Он был совсем не в настроении думать, теперь, когда на него обрушились молнии буйства тройняшек, смешанного с покалывающим головокружением, пульсирующей уверенностью и горячим любопытством. Все это росло, росло и росло, словно вода поднималась вокруг него, заглушая весь воздух.
— Похоже, в прошлый раз апельсиновый эликсир немного помог, — прокричал Кеслер, перекрывая рев в ушах Кифа, — так что эти первые три — вариации одной и той же формулы. Два других идут в совершенно другом направлении, на случай, если мы все еще на неправильном пути… но я так не думаю.
Спойлер — они определенно двигались не в том направлении.
Первый эликсир заставил все вращаться и крутиться так быстро, что Кифа, возможно, вырвало бы, если бы команда, которую он подавлял, не закрыла его горло.
Второй заставил в его голове заколотиться так сильно, что он был готов молить об облегчении… но вместо этого он прикусил язык, позволяя железному вкусу крови отвлечь его от слова, потрескивающего в мозгу.
Третий вызвал у него зуд.
Так зудело, так чесалось, что Элвину пришлось зажать ему руки, чтобы он не поцарапал кожу.
Глаза Кифа наполнились слезами, ноги подкашивались, и он знал, что есть только один способ покончить с агонией… но он отказывался говорить об этом.
Отказывался даже думать об этом.
— Все в порядке, — сказал Кеслер, положив руку на плечо Кифа. — Ты отлично справляешься. Мы собираемся помочь тебе пройти через это.
Но это было неправдой.
Этого не могло быть.
Не с рукой Кеслера, вызывающей то же самое ощущение пустоты, что и хватка Рекса.
Теперь Киф знал, что это такое.
Должно быть, это был способ его тела сказать ему сдаться.
Перестать драться.
Сдаться своей новой ужасной реальности.
— Эй, не сдавайся, — сказал ему Кеслер, как будто знал, о чем думает Киф. Он прижал холодный флакон к губам Кифа. — У нас есть еще две попытки.

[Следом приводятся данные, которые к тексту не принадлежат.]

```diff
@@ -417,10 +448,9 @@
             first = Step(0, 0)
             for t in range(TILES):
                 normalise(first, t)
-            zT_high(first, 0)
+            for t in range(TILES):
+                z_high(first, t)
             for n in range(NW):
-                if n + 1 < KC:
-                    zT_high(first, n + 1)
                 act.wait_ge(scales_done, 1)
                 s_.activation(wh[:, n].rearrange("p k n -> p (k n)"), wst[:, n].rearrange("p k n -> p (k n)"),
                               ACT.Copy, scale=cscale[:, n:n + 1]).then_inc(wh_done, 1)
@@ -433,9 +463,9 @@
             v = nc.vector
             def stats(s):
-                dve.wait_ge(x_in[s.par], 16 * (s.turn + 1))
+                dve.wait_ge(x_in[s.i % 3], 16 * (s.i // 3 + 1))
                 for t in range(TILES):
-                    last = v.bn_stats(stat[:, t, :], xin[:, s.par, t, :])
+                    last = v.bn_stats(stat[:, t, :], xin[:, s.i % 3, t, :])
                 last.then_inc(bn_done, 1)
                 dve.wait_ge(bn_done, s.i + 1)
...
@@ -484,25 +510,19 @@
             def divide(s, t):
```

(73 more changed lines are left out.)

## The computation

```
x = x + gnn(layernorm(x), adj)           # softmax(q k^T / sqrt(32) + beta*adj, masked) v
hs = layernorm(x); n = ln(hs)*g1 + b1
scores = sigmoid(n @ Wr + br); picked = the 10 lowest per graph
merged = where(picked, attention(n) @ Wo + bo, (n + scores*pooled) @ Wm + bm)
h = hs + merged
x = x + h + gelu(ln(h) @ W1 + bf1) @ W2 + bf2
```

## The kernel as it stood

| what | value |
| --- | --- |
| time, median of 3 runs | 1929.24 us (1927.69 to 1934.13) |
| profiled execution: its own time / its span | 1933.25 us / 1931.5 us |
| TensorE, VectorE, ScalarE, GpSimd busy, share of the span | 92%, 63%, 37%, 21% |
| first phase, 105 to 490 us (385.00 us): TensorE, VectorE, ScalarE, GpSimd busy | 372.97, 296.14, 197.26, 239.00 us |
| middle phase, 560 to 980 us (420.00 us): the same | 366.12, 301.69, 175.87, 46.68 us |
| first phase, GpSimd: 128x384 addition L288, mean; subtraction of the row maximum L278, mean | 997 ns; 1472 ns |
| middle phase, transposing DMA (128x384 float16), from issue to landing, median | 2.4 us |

Киф так сильно тряхнул головой, что пролил, по меньшей мере, половину лекарства.
— Давай, Киф, — сказал ему Элвин. — Я знаю, это тяжело, но мы многому учимся.
Смех сорвался с губ Кифа, и он был таким же горьким, как эликсир, который он проглотил, который горел, как магма, заставляя его глаза слезиться, когда обжигал горло.

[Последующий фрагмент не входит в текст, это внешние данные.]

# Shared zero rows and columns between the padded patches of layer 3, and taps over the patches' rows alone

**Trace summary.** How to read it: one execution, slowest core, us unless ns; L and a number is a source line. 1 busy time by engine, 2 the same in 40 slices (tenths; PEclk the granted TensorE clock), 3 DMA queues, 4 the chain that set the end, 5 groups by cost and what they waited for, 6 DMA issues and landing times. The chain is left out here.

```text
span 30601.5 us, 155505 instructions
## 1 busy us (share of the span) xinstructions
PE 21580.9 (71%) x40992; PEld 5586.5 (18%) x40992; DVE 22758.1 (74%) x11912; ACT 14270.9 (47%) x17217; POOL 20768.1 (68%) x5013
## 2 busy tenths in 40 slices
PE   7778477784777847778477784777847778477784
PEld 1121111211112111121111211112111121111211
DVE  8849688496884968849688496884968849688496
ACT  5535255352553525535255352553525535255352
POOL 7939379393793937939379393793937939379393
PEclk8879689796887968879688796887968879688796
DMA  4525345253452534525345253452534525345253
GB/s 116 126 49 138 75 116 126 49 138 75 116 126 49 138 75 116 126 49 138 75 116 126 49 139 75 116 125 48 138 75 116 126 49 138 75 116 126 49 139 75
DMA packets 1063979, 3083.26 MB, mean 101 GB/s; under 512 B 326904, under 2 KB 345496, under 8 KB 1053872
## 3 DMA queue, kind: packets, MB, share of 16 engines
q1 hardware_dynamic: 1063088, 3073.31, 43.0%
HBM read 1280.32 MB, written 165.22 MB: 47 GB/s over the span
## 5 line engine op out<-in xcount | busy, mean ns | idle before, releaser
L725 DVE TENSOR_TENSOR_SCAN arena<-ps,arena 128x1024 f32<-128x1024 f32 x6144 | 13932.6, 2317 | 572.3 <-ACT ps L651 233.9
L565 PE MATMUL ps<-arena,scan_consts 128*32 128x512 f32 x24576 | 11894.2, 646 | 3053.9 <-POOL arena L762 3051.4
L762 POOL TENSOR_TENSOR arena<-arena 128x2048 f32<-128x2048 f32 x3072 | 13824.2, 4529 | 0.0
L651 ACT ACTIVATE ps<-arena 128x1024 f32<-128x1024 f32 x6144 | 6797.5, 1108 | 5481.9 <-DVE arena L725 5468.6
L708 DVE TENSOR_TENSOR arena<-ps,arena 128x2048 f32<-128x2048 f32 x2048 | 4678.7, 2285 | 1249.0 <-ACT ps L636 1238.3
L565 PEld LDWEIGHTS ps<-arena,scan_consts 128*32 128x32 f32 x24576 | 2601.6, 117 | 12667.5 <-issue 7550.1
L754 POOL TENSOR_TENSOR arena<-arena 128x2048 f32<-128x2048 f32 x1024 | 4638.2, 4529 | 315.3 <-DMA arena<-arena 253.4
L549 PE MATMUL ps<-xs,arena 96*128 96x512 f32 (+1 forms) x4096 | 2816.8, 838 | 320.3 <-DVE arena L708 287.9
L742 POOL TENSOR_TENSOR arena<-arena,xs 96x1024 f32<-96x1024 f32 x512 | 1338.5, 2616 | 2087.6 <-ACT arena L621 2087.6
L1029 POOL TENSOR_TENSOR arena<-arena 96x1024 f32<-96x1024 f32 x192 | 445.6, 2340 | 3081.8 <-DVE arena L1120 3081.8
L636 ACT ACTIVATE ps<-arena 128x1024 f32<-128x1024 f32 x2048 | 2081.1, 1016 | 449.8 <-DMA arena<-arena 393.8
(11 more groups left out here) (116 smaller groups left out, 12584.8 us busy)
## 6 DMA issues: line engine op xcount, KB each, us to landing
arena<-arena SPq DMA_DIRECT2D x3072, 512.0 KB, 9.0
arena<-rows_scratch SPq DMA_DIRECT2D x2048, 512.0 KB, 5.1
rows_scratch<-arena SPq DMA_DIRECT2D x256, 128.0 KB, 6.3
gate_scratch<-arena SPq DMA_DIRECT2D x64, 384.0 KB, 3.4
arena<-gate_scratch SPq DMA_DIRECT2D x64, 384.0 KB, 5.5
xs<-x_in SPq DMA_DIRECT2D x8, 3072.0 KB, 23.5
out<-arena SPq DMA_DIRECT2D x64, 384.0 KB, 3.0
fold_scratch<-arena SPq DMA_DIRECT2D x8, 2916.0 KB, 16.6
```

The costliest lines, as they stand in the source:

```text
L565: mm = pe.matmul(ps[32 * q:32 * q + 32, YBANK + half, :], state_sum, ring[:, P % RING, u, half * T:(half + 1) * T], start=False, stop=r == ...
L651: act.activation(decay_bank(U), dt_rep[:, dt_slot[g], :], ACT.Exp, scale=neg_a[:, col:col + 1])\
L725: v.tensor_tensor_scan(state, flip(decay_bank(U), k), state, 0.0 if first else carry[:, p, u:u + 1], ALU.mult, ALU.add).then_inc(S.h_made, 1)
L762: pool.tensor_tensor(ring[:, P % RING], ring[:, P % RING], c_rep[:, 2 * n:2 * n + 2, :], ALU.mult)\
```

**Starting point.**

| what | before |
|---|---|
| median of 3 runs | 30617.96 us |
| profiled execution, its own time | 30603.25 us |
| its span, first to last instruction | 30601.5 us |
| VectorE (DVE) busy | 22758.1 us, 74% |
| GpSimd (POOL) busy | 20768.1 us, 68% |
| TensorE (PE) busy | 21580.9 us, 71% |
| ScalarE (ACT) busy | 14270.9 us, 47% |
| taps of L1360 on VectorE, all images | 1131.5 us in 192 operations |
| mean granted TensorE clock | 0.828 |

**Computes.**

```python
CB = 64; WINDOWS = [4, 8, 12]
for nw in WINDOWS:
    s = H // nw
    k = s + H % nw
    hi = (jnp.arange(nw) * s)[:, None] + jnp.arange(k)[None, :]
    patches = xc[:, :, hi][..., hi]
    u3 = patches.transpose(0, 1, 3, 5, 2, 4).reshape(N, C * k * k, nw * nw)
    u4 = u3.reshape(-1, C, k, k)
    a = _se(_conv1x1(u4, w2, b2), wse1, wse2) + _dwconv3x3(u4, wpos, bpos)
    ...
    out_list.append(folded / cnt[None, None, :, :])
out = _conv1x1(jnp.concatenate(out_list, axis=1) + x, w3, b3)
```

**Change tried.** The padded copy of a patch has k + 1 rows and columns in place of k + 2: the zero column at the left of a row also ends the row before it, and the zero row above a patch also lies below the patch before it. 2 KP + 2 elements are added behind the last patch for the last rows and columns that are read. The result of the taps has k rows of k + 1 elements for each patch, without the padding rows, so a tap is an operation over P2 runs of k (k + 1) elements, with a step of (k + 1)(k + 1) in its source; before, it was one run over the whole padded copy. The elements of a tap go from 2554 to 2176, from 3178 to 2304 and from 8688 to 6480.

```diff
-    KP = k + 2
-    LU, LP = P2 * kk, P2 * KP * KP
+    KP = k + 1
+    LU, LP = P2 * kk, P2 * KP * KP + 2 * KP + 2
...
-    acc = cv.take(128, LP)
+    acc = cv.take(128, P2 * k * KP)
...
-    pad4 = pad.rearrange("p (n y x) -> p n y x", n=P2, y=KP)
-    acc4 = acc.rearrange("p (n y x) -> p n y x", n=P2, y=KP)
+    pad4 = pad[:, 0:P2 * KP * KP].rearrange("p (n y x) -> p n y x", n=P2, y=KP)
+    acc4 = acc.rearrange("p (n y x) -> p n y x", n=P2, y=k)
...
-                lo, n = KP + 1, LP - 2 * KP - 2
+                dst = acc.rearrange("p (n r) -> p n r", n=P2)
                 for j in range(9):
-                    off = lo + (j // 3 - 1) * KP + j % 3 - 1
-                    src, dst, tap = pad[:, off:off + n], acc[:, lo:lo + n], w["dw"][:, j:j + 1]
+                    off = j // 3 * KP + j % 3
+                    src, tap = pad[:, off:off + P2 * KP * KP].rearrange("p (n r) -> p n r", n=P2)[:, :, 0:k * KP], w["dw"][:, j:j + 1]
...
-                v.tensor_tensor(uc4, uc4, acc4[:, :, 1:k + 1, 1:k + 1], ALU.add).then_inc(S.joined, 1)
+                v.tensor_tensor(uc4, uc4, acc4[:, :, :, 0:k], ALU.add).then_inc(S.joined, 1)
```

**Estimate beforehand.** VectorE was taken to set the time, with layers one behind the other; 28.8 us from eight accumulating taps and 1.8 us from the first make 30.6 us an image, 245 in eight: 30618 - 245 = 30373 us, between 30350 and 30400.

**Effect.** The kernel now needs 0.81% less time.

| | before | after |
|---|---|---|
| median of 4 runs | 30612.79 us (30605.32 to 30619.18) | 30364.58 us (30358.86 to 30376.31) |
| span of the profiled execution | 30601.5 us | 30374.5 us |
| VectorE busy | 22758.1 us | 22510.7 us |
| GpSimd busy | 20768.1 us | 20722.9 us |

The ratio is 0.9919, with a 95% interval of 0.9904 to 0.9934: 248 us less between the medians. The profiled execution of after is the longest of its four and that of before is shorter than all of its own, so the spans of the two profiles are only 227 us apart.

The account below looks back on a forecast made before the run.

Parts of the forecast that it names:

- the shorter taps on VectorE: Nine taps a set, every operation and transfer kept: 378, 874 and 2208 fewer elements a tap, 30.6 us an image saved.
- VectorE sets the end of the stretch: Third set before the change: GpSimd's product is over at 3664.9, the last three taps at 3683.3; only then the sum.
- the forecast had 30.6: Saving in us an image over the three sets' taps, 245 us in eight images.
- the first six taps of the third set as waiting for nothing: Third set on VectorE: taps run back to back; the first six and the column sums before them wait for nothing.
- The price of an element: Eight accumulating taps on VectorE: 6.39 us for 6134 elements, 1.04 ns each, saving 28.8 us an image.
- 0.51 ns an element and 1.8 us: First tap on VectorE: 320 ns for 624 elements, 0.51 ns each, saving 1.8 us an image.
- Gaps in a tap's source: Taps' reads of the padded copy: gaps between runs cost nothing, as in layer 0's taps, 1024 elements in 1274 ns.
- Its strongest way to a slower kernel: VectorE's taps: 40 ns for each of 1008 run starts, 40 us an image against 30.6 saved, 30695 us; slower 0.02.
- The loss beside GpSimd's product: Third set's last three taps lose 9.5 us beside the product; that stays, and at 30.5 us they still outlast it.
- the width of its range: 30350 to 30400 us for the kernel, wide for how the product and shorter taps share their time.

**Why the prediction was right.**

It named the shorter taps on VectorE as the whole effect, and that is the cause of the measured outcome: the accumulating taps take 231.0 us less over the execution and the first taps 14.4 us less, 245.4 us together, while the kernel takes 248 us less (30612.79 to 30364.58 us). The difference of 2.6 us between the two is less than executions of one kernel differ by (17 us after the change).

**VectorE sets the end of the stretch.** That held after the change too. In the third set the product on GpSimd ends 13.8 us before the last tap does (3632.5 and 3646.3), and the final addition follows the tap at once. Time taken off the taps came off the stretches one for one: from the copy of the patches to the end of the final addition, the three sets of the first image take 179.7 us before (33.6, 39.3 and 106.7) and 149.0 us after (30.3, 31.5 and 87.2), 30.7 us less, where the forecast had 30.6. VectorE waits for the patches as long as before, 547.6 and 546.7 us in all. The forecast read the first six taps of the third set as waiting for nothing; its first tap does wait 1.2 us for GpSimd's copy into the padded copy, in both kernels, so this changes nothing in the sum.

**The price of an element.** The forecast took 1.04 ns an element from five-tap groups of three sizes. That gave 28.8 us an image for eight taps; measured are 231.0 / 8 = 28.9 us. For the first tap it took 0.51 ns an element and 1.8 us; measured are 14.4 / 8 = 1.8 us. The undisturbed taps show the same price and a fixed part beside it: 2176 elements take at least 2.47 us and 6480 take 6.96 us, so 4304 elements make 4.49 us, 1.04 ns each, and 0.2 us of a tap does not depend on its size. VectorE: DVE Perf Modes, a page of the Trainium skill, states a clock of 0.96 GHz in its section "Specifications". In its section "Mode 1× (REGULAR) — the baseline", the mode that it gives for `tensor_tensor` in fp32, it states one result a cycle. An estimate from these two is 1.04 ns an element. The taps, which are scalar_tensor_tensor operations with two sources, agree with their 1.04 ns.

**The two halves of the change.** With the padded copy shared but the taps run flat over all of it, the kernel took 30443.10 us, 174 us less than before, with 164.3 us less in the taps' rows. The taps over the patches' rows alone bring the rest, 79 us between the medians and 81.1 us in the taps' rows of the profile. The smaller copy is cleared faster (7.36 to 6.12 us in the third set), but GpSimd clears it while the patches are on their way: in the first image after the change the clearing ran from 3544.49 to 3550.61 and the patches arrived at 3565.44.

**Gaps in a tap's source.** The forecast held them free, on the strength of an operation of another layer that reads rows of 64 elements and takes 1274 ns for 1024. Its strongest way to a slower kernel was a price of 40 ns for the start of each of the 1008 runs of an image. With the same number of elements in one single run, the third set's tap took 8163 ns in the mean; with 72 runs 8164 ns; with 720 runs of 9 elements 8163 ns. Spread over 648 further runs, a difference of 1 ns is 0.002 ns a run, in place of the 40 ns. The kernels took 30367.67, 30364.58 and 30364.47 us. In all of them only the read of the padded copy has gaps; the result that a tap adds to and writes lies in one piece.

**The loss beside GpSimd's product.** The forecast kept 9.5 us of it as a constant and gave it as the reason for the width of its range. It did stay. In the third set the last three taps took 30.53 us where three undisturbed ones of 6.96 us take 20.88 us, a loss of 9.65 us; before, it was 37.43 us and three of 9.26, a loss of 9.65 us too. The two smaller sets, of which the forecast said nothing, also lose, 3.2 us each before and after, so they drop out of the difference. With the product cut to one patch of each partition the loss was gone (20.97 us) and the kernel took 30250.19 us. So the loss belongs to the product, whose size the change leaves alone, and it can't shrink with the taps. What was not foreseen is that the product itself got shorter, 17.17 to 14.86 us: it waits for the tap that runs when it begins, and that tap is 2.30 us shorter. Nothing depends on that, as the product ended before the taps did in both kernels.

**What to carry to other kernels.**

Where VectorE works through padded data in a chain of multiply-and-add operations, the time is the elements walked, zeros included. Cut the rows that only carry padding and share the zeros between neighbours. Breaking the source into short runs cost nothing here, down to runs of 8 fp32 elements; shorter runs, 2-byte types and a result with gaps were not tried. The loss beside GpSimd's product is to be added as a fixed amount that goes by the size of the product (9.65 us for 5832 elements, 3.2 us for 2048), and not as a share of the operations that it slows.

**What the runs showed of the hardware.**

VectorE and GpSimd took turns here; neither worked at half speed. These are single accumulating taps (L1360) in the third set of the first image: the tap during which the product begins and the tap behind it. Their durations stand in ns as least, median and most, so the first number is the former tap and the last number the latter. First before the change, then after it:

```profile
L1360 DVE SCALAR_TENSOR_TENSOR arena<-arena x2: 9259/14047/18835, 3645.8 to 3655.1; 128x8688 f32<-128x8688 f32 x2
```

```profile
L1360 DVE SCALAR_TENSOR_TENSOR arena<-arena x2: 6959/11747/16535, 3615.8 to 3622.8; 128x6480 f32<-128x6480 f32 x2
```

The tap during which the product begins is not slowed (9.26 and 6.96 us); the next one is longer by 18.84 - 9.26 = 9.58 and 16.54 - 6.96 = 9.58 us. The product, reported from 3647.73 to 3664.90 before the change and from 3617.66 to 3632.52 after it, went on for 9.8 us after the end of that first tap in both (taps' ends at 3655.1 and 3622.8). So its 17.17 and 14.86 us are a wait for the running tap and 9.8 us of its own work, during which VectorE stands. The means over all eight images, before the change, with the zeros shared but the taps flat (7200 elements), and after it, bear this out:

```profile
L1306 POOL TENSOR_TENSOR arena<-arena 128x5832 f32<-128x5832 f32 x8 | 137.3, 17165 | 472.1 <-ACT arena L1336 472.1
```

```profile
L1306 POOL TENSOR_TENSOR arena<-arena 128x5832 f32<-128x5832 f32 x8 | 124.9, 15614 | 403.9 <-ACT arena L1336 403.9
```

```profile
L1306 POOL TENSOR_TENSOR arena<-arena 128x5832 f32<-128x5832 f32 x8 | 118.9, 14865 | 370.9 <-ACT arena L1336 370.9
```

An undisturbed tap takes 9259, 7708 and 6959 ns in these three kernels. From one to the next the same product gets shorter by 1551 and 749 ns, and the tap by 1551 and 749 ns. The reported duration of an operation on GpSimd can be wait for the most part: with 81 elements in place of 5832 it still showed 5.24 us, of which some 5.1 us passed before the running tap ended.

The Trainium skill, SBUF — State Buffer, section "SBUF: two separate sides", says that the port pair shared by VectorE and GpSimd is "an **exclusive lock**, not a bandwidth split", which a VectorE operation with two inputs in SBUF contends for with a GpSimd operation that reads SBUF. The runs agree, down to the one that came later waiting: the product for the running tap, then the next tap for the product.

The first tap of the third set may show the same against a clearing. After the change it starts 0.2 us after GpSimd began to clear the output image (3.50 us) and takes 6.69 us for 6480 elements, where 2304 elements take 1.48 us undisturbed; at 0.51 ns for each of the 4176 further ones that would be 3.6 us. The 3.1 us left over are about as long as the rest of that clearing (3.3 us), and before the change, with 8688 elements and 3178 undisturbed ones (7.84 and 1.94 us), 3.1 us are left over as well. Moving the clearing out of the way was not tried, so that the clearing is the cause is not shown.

Но вся эта кипящая боль, по крайней мере, опалила формирующееся слово, превратив его в пепел и пыль.
— Ну… это уже кое-что, — сказал Кеслер, когда Киф откинулся на спинку стула. — Хотя, возможно, не идеальное решение. Последний эликсир… пока что. А этот должен быть помягче.
Киф не заслуживал мягкости.
Но он определенно жаждал этого.
Поэтому он выпил все до капли, вздыхая, когда его тело стало очень, очень тяжелым.
Веки его опустились, конечности безвольно повисли, дыхание сбилось, успокоилось и еще больше замедлилось.
Ему казалось, что он падает… и темнота подхватила его.
Успокаивающая черная лужа, которая поглотила его целиком, пока ничего не осталось.
Теперь он был в безопасности.
Все были в безопасности.
И мир был блаженно тих.
Как и его усталый мозг, который медленно отключался.